▶ What needs to be done:
For each line below that holds the word "yields", make a copy.

=-=-=-=-=

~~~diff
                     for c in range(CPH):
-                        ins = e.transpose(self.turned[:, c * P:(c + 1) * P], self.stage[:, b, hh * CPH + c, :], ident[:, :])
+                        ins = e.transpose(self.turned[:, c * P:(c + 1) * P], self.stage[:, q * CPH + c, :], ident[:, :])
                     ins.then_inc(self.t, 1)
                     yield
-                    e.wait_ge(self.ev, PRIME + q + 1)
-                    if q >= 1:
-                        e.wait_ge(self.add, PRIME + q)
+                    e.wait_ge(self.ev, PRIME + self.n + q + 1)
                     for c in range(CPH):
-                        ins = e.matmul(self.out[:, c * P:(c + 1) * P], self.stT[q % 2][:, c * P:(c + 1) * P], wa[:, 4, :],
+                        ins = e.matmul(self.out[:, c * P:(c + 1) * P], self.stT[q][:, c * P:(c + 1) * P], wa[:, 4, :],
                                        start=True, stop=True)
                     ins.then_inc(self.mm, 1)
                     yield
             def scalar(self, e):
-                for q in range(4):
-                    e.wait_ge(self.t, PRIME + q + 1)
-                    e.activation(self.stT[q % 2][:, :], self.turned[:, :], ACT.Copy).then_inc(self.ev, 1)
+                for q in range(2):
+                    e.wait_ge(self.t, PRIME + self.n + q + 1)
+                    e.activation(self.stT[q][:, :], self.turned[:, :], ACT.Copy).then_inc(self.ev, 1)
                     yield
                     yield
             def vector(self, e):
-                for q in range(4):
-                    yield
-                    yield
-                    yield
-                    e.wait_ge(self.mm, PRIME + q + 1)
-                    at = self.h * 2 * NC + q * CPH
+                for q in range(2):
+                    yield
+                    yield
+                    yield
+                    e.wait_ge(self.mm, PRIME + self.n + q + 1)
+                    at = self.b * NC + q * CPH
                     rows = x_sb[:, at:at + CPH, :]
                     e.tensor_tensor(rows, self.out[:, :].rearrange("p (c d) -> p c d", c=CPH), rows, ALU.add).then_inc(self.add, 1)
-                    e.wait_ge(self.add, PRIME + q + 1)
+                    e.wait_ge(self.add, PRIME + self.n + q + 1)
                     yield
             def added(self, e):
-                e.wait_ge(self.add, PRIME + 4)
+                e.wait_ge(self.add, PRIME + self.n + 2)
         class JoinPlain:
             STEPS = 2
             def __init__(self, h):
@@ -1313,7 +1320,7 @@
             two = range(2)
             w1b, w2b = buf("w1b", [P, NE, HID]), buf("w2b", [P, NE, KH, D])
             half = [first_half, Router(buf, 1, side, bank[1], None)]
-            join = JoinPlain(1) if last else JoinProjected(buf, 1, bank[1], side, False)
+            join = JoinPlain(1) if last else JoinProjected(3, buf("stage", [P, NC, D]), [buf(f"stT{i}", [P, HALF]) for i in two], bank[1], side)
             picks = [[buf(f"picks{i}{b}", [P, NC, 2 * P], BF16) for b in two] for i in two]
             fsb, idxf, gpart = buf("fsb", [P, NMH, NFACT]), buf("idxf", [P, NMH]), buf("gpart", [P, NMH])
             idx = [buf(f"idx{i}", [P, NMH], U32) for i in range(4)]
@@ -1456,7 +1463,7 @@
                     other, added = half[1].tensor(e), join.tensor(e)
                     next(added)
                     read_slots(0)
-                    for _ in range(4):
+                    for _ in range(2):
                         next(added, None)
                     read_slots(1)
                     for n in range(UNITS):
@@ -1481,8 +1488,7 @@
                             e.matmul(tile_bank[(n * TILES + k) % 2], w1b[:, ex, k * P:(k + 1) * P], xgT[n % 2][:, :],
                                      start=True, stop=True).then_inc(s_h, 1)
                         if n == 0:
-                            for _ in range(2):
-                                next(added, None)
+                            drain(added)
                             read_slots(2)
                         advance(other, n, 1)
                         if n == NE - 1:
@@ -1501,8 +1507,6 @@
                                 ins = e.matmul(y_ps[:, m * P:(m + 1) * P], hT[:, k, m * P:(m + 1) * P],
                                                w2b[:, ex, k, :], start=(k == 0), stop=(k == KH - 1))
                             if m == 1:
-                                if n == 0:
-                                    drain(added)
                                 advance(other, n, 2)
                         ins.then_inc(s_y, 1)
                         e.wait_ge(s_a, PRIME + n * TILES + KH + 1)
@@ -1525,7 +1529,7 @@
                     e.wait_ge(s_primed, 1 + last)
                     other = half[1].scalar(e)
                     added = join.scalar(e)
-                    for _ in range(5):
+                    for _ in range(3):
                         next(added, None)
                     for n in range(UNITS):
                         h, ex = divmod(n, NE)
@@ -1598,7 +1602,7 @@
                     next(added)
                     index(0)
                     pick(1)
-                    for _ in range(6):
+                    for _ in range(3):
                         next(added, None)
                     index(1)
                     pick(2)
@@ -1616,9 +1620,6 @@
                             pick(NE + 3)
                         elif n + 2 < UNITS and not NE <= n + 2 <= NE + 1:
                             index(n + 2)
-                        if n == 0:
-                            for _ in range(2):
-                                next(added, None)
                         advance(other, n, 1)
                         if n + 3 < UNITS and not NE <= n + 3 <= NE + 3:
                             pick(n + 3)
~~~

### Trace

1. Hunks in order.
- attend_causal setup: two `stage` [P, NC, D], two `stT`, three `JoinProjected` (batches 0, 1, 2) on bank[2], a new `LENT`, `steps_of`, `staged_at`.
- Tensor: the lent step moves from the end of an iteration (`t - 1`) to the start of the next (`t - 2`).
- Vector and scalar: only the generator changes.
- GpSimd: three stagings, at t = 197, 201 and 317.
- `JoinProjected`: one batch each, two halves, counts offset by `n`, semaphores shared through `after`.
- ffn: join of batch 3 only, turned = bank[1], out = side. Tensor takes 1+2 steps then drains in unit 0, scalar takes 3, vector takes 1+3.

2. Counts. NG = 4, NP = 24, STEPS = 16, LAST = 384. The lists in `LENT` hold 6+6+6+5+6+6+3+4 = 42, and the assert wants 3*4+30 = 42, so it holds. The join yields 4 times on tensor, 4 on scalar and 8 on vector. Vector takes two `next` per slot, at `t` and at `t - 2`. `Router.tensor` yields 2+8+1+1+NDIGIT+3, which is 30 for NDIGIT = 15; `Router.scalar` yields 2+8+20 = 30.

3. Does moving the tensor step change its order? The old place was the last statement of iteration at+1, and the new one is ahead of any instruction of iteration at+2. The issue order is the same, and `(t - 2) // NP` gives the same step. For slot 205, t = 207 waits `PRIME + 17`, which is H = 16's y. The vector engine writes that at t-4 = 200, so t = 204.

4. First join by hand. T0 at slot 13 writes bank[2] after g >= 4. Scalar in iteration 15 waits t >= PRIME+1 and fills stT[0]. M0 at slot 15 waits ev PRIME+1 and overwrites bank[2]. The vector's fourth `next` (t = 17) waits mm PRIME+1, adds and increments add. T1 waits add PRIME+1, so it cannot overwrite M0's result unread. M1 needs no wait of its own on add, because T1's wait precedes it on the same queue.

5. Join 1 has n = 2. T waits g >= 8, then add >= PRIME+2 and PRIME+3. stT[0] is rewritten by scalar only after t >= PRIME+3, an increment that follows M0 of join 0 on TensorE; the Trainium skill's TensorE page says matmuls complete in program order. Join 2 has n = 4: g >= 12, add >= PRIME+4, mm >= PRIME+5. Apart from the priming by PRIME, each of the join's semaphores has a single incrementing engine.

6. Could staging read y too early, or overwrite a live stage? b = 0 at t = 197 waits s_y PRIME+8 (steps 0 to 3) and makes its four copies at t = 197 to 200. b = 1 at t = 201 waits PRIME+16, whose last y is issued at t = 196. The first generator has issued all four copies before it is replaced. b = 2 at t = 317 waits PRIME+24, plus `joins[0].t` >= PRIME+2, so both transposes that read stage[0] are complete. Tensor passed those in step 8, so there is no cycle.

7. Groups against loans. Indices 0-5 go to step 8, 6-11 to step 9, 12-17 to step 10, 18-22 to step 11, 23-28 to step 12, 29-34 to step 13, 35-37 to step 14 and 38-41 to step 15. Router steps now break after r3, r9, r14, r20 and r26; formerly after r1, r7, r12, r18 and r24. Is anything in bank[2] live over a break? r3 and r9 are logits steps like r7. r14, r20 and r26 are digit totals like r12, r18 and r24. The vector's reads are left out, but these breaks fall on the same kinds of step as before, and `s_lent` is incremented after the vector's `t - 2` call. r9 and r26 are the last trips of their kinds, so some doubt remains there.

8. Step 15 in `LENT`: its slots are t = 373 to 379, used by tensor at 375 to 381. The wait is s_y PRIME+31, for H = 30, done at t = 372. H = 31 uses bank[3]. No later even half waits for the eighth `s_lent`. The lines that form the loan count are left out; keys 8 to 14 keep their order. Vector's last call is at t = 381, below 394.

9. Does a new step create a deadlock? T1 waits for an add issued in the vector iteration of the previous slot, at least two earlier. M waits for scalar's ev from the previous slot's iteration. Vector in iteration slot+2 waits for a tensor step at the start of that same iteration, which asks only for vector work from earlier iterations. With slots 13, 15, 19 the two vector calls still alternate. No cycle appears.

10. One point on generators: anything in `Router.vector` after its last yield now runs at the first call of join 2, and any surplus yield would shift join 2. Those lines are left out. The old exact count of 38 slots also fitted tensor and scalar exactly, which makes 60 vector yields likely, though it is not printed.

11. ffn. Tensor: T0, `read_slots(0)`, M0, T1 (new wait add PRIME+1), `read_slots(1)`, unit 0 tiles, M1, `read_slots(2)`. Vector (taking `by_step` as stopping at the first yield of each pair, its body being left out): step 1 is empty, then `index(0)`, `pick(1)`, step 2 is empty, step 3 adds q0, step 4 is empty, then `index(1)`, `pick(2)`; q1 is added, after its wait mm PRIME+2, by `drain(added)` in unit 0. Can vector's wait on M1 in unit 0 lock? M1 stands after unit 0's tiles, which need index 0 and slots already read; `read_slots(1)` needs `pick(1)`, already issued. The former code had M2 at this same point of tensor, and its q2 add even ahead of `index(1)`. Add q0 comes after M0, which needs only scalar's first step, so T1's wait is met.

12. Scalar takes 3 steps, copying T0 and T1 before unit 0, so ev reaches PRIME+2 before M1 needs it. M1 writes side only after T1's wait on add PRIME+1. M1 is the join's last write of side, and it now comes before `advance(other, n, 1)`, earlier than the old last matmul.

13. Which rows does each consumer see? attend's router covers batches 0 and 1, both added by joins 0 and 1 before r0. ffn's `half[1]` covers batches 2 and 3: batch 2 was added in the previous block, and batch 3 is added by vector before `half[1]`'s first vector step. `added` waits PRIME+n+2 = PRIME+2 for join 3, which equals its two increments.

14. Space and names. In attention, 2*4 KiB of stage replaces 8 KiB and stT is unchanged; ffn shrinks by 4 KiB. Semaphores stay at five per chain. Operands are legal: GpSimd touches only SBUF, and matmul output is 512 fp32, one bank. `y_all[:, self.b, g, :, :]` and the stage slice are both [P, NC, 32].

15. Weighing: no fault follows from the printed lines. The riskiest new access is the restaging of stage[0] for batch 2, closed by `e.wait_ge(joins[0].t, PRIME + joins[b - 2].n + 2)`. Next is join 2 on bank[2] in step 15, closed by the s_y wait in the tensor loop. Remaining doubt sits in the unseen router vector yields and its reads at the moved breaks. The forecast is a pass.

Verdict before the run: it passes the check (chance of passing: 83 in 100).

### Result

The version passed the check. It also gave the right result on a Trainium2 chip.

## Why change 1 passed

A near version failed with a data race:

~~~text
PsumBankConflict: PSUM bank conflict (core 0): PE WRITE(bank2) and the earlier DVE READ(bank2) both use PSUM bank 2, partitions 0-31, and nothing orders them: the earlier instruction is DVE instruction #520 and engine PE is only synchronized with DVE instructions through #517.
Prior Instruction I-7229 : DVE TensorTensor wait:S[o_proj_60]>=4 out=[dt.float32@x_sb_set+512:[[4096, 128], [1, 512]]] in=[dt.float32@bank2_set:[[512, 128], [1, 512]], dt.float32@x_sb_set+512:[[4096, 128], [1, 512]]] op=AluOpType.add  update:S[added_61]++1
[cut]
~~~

=-=-=-=-=

▶ Written response:
2. Counts. NG = 4, NP = 24, STEPS = 16, LAST = 384. The lists in `LENT` hold 6+6+6+5+6+6+3+4 = 42, and the assert wants 3*4+30 = 42, so it holds. The join yields 4 times on tensor, 4 on scalar and 8 on vector. Vector takes two `next` per slot, at `t` and at `t - 2`. `Router.tensor` yields 2+8+1+1+NDIGIT+3, which is 30 for NDIGIT = 15; `Router.scalar` yields 2+8+20 = 30.
10. One point on generators: anything in `Router.vector` after its last yield now runs at the first call of join 2, and any surplus yield would shift join 2. Those lines are left out. The old exact count of 38 slots also fitted tensor and scalar exactly, which makes 60 vector yields likely, though it is not printed.
15. Weighing: no fault follows from the printed lines. The riskiest new access is the restaging of stage[0] for batch 2, closed by `e.wait_ge(joins[0].t, PRIME + joins[b - 2].n + 2)`. Next is join 2 on bank[2] in step 15, closed by the s_y wait in the tensor loop. Remaining doubt sits in the unseen router vector yields and its reads at the moved breaks. The forecast is a pass.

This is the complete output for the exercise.